Surging investment in Poland is a sign that the economy is not affected by the country’s political dispute with EU, according to Investment and Development minister Jerzy Kwiecinski. The minister said that the economy probably expanded by about 5% in the last quarter of 2017, compared to the same period a year earlier, which is the fastest rate of growth in six years. Polish premier Mateusz Morawiecki reshuffled his cabinet last month, in an attempt to improve relations with EU. The EU has threatened to impose political sanctions on Poland for an erosion of democratic values under the ruling Law and Justice party.
Other Currencies – Highlights
Sterling has climbed higher against the Australian Dollar, with the exchange rate at 1.76 AUD. National Australia Bank’s Business Conditions and Business Confidence for January surpassed expectations, coming in at 19 and 12, respectively.

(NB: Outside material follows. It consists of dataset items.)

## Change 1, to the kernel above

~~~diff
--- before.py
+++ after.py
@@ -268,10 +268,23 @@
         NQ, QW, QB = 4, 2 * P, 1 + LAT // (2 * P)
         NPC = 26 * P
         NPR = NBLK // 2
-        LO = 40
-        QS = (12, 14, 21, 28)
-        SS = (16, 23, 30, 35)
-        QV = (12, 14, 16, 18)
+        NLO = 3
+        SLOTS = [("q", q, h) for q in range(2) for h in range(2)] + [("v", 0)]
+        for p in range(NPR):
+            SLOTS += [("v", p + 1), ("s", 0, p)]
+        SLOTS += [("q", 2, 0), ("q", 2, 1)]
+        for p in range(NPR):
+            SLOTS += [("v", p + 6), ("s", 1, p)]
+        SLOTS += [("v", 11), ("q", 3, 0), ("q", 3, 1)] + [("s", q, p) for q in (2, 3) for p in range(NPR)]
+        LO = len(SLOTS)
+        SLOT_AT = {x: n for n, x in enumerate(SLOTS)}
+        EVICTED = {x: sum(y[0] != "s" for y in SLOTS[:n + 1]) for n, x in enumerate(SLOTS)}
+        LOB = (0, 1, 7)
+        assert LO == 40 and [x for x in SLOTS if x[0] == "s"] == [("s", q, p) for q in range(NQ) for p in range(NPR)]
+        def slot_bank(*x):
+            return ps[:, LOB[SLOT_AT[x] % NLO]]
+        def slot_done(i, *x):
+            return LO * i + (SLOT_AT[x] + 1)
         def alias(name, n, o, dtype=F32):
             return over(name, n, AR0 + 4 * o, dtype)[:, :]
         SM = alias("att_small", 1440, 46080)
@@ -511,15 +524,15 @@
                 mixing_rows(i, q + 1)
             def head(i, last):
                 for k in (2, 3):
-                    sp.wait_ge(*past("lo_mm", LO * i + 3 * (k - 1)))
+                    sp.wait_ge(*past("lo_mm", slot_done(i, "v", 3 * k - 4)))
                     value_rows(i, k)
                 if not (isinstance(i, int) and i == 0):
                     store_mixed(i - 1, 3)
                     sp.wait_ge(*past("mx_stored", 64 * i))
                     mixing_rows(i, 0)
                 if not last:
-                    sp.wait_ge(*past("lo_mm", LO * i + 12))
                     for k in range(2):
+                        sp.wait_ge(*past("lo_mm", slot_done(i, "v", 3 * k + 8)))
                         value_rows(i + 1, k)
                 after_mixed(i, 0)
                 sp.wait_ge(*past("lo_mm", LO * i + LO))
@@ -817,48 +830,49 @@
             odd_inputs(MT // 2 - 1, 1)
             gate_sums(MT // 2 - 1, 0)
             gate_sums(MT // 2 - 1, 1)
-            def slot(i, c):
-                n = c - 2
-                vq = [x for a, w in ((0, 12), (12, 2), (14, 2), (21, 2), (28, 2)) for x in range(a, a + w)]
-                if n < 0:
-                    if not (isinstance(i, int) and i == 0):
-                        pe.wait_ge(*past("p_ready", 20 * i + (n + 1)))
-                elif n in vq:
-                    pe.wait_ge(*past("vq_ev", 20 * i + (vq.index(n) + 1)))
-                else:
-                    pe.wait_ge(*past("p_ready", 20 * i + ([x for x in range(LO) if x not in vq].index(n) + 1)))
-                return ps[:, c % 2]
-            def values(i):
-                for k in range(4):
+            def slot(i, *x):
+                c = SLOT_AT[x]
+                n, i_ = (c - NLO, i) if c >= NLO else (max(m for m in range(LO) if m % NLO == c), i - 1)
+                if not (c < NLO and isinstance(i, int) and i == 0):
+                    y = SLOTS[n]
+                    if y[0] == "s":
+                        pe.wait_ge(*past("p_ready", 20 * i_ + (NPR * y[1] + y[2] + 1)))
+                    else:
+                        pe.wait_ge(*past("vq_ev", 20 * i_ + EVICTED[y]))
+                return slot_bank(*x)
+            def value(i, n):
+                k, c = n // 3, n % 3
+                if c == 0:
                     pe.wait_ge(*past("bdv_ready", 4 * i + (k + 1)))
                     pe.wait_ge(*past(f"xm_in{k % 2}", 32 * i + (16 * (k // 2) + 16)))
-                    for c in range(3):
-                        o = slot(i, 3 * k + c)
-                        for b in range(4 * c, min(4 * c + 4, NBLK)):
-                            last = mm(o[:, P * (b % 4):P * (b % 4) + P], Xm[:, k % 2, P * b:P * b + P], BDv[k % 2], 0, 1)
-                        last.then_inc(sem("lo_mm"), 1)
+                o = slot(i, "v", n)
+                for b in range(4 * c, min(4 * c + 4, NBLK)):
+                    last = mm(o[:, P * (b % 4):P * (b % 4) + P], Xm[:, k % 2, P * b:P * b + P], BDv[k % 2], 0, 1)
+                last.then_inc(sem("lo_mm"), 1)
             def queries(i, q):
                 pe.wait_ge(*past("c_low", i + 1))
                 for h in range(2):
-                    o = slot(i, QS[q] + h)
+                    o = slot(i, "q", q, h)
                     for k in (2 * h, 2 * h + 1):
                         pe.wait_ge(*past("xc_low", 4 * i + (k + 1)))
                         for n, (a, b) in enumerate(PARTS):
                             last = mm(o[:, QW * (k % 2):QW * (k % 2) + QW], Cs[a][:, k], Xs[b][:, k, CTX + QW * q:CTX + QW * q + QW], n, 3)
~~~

The Pound is stronger against the New Zealand Dollar, exchanging at 1.90 NZD. New Zealand’s Treasury reported that it had taken in $600million more than it expected in tax revenue in the second half of 2017. Core Crown tax revenue totalled $37.2billion for the period.
The Pound has lost ground to the Japanese Yen, trading at 149.69¥. Japanese policymakers have signalled that Bank of Japan governor Haruhiko Kuroda will be reappointed for a rare second term when his current term expires in April. Kuroda deployed Japan’s huge asset-buying programme which introduced negative interest rates in effort to increase inflation.